How much of the array/balloon has been recovered?
National Security Council spokesman John Kirby noted on Monday that "the [Atlantic] debris field is about 15 football fields by 15 football fields square." Nevertheless, the government may be exaggerating the complexity of the recovery operation so as to deceive China as to what it has already recovered. Consider that the military had a lot of assets monitoring the balloon's trajectory and debris trail (this allows for the monitoring of hundreds of debris objects ranging from very small to large). The water where the debris landed is shallow, and water conditions are acceptable.
There's another positive to note — namely, that the Air Force's 27th Fighter Squadron and its sister 94th Fighter Squadron serve as a key element of the nation's air dominance rapid response force. That an F-22 so ably accomplished this shootdown will, at least at the margin, boost the morale and confidence of U.S. fast jet forces globally. As the likelihood grows of a near-term conflict with China over Taiwan, this consideration carries real importance.

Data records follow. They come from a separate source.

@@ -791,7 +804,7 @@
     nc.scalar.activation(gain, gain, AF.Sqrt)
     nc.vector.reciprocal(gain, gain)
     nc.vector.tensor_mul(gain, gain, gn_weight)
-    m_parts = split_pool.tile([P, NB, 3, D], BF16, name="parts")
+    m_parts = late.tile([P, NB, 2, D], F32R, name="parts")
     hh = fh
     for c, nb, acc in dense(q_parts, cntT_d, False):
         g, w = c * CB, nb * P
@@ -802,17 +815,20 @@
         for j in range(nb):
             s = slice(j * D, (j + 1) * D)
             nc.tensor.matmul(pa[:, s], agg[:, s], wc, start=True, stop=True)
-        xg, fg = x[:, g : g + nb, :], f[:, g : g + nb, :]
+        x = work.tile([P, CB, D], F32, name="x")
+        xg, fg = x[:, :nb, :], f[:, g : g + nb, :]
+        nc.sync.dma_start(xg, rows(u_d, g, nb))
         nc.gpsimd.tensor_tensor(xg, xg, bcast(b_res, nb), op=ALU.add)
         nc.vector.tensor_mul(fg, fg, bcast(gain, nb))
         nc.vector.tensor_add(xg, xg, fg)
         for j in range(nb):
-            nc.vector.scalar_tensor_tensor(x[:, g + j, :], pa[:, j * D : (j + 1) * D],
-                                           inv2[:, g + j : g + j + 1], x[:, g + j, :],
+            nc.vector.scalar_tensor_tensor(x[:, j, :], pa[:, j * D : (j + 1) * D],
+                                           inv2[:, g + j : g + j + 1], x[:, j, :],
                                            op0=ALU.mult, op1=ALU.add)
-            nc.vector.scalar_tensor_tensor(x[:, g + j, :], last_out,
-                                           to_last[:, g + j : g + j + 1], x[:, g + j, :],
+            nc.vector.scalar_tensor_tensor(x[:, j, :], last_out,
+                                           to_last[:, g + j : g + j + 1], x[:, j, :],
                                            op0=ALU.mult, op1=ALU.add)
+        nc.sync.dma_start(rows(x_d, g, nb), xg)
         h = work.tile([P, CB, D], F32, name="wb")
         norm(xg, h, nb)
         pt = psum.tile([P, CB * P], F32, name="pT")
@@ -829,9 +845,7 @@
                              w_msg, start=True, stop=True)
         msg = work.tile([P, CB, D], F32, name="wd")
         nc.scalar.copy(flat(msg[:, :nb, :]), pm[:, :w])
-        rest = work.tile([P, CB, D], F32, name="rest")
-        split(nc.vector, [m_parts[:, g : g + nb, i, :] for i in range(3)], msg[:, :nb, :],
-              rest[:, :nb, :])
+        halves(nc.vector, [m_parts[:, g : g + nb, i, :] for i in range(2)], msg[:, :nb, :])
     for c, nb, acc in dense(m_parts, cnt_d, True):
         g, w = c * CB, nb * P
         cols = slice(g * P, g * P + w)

WHAT CHINA'S BALLOON WAS DOING
Also praiseworthy was the military's effort to jam the balloon's communications and controls. Any other nation would struggle to provide the persistent and wide-ranging capabilities entailed by this full-spectrum disruption. This effort mitigated the intelligence-gathering value that the balloon produced, thus shifting its technical cost-benefit appraisal firmly into the cost category for Beijing (the balloon's political intelligence value is another consideration altogether).
There are negatives.
Senior military officials have clearly been playing a deliberate bureaucratic rearguard covering operation with regard to the broader Chinese balloon concern. This bears note in relation to previous incidents that we're just now learning about. These incidents were not reported to Trump administration officials and included apparent Chinese balloon incursions over Guam, Hawaii, and the coastal areas of the continental United States. The military says that its failures to detect, deal with, and brief on those incursions are down to the balloons being hard to detect. They say some balloons were originally classified as UFOs.

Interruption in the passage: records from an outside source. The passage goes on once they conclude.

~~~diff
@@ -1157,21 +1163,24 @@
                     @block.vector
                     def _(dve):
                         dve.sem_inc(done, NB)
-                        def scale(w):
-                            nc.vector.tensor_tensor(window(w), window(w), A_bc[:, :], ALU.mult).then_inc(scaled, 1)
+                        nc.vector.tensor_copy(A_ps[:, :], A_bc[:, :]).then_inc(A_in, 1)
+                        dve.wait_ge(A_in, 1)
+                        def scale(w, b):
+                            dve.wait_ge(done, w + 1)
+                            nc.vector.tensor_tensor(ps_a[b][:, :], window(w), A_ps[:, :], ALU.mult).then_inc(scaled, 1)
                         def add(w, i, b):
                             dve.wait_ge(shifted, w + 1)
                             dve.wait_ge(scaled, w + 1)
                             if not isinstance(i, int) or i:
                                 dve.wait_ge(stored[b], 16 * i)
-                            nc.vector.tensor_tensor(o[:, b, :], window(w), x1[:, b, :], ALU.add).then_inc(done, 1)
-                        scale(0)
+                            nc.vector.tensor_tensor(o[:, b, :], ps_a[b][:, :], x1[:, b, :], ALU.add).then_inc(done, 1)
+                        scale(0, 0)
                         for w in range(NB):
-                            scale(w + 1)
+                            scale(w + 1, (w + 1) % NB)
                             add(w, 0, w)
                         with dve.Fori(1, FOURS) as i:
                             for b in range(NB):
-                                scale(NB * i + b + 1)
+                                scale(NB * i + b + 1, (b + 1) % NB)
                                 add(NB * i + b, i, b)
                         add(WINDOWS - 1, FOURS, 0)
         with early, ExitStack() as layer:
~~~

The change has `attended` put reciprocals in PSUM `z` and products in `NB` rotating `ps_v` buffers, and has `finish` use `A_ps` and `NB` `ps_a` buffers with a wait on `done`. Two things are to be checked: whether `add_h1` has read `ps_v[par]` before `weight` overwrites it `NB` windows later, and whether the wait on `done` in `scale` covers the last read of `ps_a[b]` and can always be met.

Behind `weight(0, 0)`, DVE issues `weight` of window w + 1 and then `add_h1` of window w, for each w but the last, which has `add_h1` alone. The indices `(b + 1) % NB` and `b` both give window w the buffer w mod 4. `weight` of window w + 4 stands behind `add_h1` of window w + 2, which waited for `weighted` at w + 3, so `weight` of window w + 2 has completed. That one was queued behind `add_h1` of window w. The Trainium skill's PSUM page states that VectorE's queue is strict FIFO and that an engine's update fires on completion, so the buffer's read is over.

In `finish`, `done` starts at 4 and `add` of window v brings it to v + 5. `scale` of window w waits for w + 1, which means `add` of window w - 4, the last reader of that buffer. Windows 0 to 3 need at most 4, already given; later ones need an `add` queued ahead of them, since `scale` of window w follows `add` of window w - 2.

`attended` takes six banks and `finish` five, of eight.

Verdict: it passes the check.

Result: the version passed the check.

These are weak excuses. America's military and intelligence community have long been aware of China's spy balloons, their capabilities, and Beijing's strategic employment of them. Moreover, as I reported on Monday, the People's Liberation Army explicitly uses the stigma over UFOs as a useful cover for its balloon operations. The PLA's own website describes how "many national and military studies have found that experimental stratospheric balloons are emerging as viable, capable alternatives to aerial weapons that are less likely to be detected by enemy air defenses or often mistaken for UFOs."
It is thus inexcusable that senior military officers continue to take the view that "UFOs," whether of the truly unconventional kind, the Chinese spy balloon kind, or the drone kind, can be a catch-all excuse for higher tolerance of air defense mission failure. Congress should call the relevant active and former combatant commanders to testify on what they did and did not do during previous balloon incidents.
Ultimately, the balloon is down, and its debris is in U.S. hands. That's obviously a good thing. At the tactical level, the military performed superbly during this incident. At the strategic level, however, some harder questions must be asked.